とにかく、徳川 家康のすべてが大嫌いである。
いまさら家康を論じる気はないが、天正八年の句にいわく、
うへて待つ 梅は久しき 宿の春
正岡 子規に読ませたら、どういう顔をするだろう。
また、天正十六年の聚落行には、みどり立 松の葉ごとに此君の 千年の数を 契りてぞ見る
なんという偽善的な歌! いやらしい。おぞましい。ムカツクぜ。
文禄三年、秀吉にしたがって吉野の花見に行く。待ちかぬる 花も色香をあらはして 咲くや吉野の春雨の音
詩人としての信玄や、謙信の清冽な気韻とは比較にならない。
こういう家康が格別に嫌いなのである。むろん。日光、久能山を訪れたうえで、家康を嫌っていることは申すまでもない。

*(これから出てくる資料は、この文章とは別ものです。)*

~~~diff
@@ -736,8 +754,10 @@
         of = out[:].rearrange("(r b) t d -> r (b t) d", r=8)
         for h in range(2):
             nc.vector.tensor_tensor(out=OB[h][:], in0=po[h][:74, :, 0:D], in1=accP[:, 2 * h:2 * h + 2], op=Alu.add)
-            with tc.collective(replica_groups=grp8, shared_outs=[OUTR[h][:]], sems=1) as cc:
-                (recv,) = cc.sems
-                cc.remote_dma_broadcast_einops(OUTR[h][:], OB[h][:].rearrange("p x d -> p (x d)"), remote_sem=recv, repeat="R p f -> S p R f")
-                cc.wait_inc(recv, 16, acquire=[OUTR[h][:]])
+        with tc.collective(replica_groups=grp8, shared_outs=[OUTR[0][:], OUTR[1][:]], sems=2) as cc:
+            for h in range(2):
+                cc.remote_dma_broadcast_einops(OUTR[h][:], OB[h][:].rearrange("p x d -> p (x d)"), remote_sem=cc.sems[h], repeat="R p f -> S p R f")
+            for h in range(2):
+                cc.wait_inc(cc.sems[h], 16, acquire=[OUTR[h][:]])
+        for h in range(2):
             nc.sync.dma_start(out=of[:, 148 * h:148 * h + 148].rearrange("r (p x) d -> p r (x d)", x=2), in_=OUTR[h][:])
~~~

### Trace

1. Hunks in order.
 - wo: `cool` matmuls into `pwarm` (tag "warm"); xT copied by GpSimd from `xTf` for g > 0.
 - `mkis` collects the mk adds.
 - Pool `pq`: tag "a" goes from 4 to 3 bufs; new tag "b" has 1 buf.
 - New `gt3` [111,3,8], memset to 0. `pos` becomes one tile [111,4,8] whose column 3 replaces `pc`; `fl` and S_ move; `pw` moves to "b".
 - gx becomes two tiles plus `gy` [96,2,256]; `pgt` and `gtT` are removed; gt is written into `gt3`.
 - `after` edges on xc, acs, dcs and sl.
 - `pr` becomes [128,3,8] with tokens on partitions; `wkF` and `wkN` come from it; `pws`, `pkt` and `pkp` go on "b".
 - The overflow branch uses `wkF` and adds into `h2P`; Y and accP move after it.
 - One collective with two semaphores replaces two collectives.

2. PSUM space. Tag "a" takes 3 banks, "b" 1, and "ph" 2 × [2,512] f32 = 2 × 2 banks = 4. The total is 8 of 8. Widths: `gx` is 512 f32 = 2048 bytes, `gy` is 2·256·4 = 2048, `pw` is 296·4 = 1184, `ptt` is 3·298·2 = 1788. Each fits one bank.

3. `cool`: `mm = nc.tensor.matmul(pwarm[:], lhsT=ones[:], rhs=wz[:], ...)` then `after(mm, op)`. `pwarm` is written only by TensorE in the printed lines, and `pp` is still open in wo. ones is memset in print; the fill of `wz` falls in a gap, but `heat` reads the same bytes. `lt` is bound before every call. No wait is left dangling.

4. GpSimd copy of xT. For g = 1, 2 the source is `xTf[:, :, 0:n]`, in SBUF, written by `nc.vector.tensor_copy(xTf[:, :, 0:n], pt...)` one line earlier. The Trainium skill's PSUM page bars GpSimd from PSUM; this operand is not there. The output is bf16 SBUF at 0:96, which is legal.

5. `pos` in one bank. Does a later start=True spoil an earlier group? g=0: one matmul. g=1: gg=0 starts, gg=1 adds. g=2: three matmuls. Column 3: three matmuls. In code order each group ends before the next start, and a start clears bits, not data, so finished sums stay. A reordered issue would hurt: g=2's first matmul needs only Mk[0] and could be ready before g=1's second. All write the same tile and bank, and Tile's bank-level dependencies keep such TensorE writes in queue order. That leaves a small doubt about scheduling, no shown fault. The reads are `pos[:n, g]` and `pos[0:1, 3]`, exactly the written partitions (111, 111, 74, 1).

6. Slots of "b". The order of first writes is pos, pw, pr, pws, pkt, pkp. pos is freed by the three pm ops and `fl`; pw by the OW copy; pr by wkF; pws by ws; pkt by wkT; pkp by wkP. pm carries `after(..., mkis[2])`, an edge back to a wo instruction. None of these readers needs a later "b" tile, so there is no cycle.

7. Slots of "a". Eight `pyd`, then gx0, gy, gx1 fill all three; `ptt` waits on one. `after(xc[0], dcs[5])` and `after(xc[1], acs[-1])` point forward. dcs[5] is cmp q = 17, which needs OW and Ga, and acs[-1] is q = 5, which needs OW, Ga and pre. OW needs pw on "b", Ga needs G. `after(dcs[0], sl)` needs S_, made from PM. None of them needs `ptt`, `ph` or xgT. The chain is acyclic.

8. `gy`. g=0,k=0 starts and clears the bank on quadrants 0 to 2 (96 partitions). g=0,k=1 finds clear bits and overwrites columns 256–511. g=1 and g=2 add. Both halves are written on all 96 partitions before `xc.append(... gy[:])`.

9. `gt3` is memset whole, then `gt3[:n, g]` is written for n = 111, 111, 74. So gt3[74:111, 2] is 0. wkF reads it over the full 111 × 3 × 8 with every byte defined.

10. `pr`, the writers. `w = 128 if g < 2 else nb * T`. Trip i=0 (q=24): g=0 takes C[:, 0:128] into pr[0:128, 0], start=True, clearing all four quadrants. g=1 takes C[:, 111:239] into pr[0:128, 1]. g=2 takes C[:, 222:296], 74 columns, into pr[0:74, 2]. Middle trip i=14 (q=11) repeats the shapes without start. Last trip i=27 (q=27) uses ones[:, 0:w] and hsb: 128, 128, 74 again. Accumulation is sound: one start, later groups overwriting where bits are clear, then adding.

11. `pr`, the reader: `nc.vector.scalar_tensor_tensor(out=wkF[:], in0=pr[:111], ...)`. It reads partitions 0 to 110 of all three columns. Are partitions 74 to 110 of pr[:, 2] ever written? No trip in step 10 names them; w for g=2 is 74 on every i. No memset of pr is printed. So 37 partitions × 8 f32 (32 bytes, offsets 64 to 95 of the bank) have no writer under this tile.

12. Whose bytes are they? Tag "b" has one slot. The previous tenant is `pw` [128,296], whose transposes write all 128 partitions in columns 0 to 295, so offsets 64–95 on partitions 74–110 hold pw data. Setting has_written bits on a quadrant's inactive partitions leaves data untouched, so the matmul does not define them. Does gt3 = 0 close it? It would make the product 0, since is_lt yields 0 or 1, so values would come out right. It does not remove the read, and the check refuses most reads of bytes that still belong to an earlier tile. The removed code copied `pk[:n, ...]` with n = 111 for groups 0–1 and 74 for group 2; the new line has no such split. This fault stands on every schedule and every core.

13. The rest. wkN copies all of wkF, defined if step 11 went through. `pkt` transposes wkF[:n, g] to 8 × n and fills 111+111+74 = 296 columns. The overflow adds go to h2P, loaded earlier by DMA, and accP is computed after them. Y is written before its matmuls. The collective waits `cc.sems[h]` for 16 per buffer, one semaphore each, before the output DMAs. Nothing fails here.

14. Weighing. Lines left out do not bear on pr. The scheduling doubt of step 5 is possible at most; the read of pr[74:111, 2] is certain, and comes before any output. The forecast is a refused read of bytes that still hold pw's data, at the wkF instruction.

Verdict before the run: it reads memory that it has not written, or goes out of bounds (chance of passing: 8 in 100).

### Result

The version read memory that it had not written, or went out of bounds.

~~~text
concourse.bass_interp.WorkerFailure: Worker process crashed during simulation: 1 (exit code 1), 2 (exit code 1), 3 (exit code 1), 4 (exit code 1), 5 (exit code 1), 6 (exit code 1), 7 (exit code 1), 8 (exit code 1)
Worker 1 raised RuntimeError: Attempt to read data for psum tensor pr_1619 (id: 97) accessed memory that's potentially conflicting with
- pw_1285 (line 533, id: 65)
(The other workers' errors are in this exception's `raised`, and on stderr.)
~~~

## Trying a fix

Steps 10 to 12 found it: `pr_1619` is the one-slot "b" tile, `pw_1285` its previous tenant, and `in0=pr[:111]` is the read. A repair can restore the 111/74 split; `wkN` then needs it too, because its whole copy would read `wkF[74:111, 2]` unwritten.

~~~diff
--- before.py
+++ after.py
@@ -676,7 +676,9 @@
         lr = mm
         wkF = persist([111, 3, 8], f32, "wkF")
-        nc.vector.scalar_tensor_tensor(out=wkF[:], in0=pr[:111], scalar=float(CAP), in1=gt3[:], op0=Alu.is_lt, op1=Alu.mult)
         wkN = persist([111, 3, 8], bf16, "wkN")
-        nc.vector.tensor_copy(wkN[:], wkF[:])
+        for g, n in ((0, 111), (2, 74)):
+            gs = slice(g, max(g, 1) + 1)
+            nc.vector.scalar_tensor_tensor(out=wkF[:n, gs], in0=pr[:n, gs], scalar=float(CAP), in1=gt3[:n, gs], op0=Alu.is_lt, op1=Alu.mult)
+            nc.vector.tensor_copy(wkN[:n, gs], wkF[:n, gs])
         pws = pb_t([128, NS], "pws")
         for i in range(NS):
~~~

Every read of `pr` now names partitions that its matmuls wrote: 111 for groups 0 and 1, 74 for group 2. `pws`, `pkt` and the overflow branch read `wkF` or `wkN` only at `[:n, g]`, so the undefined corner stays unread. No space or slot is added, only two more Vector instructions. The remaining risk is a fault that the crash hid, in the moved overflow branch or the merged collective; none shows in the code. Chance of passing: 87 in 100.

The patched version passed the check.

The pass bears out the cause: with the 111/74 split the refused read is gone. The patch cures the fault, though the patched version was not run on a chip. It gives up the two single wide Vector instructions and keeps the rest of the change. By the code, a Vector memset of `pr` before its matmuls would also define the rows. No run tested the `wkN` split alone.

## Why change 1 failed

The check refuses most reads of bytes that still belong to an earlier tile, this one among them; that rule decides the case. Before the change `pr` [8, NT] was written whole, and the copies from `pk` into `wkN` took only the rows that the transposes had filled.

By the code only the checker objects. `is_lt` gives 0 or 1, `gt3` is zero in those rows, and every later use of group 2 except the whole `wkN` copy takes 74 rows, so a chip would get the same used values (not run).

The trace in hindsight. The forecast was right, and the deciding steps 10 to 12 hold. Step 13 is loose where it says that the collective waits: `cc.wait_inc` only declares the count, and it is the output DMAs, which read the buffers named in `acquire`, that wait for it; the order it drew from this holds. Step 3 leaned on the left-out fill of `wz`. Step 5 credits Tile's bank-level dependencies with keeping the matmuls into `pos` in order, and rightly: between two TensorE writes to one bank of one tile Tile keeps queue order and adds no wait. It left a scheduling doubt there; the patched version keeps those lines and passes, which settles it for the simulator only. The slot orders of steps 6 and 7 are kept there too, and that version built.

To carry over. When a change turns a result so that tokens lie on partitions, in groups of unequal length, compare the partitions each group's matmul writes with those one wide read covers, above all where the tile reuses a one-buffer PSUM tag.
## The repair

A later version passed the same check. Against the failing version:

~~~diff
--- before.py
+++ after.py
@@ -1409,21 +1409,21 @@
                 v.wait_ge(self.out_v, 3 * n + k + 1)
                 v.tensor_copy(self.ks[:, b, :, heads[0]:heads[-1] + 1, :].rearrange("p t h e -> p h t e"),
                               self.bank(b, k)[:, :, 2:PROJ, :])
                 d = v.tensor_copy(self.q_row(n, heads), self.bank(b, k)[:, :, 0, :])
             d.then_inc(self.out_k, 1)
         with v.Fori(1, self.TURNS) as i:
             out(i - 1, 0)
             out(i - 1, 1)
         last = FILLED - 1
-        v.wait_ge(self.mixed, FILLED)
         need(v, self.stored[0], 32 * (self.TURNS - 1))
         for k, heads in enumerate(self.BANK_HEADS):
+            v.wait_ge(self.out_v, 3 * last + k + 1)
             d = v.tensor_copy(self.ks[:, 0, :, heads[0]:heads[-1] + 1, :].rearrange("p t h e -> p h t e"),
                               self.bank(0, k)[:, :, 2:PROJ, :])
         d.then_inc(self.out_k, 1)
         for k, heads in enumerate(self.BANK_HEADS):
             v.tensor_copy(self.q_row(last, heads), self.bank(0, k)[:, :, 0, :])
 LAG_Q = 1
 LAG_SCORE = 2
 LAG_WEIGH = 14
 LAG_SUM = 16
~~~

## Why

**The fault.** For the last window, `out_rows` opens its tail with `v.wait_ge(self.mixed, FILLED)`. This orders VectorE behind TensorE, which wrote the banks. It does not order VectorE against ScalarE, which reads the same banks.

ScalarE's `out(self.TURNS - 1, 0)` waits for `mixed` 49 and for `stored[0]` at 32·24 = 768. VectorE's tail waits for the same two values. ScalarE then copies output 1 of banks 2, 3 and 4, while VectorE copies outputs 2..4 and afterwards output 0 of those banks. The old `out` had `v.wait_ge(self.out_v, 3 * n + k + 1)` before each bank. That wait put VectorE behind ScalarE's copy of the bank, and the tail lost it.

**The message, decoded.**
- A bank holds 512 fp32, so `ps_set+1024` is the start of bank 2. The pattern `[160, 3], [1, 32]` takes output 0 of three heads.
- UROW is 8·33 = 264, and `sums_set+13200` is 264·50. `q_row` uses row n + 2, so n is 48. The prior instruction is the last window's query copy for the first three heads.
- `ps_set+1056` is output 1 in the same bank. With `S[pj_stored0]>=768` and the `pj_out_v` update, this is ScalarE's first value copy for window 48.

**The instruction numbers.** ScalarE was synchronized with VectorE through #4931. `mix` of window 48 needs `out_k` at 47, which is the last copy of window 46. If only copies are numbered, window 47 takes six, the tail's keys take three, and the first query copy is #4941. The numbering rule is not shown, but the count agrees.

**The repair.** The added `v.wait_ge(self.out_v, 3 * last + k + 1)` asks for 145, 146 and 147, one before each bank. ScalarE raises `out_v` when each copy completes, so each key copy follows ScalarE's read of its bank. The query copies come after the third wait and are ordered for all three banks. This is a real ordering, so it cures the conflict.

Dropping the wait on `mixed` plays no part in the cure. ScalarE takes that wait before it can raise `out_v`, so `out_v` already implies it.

山路 愛山、中村 孝也の伝記を、家康を書いた伝記として最高のもの、と認めたうえで、心から家康を嫌っているのである。近いところでは、山岡 壮八の『私の徳川家康』なども、私はくだらない自作へのアポロジーと見ている。のみならず、家康を「大権現様」、「神君」などと称してあがめた連中。誰が書いたものとも知れぬ「国事昌坡問答」などというものを書いて、家康にオベンチャラを並べるようなヤツを私は軽蔑している。
白石、鳩巣、澹泊、そろいもそろって Cranky GGども。